To treatment the problem, safety groups probably must implement “non-standard controls to observe for breaches if malware begins utilizing these keys,” he notes. “With out a easy safety answer, this may very well be a dangerous assault vector in the long run,” Guccione says.

Future Firmware Woes

Certainly, the long run is what worries safety specialists concerning the leak. They are saying it is probably risk actors would pounce on the provision of the Intel Boot Guard signing keys, presenting a serious firmware safety downside for years to return.

“Stealing signing keys, particularly for one thing that may solely be up to date in firmware (which suggests few folks will do it), normally entails an extended tail of incidents years after the disclosure,” warned John Bambenek, principal risk hunter at Netenrich, a safety and operations analytics SaaS agency.

His remark brings up level: the inherent vulnerability of outdated system firmware, which regularly will get neglected in patching cycles and thus, if weak, represents a big and harmful assault floor, notes Matt Mullins, senior safety researcher at Cybrary.

“Contemplating that most individuals don’t apply patches to UEFI or firmware normally, the people impacted will in all probability not know to patch these units appropriately,” he says. “The entry supplied to malicious actors in regard to that is in some methods worse than getting a SYSTEM or root shell.”

It’s because with entry to the signing keys, system protections like driver signatures or detections of malicious exercise at kernel stage or beneath “will in essence be null and void as a result of the malicious bootkit can load prior/beneath that,” Mullins says.

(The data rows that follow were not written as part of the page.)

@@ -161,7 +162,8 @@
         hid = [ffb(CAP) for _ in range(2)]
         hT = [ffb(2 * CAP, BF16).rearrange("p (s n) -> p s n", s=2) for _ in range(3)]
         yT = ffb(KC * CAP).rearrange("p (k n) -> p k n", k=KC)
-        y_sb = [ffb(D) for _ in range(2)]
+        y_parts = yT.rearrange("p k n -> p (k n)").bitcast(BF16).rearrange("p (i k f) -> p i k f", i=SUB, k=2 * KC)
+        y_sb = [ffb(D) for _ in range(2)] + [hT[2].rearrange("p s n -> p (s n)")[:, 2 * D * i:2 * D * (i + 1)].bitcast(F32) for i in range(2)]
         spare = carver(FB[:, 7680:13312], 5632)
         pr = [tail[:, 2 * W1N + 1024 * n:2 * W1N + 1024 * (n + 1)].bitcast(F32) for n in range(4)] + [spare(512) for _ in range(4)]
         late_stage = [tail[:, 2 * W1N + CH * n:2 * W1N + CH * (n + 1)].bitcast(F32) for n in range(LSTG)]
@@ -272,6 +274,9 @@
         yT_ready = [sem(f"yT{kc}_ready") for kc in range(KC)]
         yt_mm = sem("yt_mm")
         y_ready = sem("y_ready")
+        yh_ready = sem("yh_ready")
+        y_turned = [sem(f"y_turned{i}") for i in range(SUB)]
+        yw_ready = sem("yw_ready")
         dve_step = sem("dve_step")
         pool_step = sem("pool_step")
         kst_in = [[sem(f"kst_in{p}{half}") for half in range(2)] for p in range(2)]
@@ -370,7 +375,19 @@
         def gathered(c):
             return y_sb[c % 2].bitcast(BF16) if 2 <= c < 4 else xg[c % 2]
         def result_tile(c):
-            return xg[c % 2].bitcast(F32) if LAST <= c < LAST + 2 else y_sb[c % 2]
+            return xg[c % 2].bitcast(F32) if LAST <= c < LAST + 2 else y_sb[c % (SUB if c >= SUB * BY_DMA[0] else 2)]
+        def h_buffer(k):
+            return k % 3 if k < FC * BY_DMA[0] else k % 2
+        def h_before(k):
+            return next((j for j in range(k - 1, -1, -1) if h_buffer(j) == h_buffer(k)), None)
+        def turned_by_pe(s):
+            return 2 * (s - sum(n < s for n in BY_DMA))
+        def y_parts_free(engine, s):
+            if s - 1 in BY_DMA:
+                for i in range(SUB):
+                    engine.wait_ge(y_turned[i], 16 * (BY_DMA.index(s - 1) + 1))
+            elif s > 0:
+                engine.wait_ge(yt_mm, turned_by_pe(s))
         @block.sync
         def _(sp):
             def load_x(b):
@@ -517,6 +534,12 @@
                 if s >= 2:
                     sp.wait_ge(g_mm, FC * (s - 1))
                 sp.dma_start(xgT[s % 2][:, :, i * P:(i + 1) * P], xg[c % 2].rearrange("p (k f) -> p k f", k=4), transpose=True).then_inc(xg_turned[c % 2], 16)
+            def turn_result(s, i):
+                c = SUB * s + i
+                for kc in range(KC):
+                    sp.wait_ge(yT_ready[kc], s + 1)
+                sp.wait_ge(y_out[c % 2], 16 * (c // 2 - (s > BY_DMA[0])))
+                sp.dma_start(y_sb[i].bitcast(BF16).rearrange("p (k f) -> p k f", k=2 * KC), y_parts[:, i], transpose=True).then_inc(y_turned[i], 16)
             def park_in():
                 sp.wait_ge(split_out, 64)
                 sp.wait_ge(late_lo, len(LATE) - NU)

“By loading beneath that, it could hijack or bypass essential course of related to system integrity (resembling I/O operations) and successfully render itself everlasting with out the suitable flash and reload of firmware,” he says.

Defending Firmware

Whereas the scenario could seem dire, one safety professional tried to quell fears which have surfaced over information of the leak by noting that the general risk to affected MSI units “is comparatively low due to the steps a risk actor would wish to undergo” to take advantage of the keys.

“As a distinction, think about IoT/OT units which regularly lack digital signatures for firmware and exist at a massively greater scale than MSI units,” says Bud Broomhead, CEO at Viakoo, a supplier of automated IoT cyber hygiene.

That stated, there are methods to mitigate or defend towards any dangers from the incident, specialists say.

An excellent begin is to make sure you have a trusted course of for all digital belongings together with IoT/OT, Broomhead says. In the meantime, utilizing different types of safety, resembling monitoring and community entry management, ought to assist to stop exploitation of the leaked keys “from trigger a a lot bigger exploitation,” he provides.

The most recent leak additionally ought to function a reminder to organizations that firmware and different personal keys ought to be saved separate from code as a lot as attainable to mitigate the chance of theft, Bambenek notes.

Different mitigations that organizations can take to defend towards firmware assaults embrace the plain utility of patches, whereas typically neglected, “is primarily the very best protection towards this potential future assault,” Mullins says.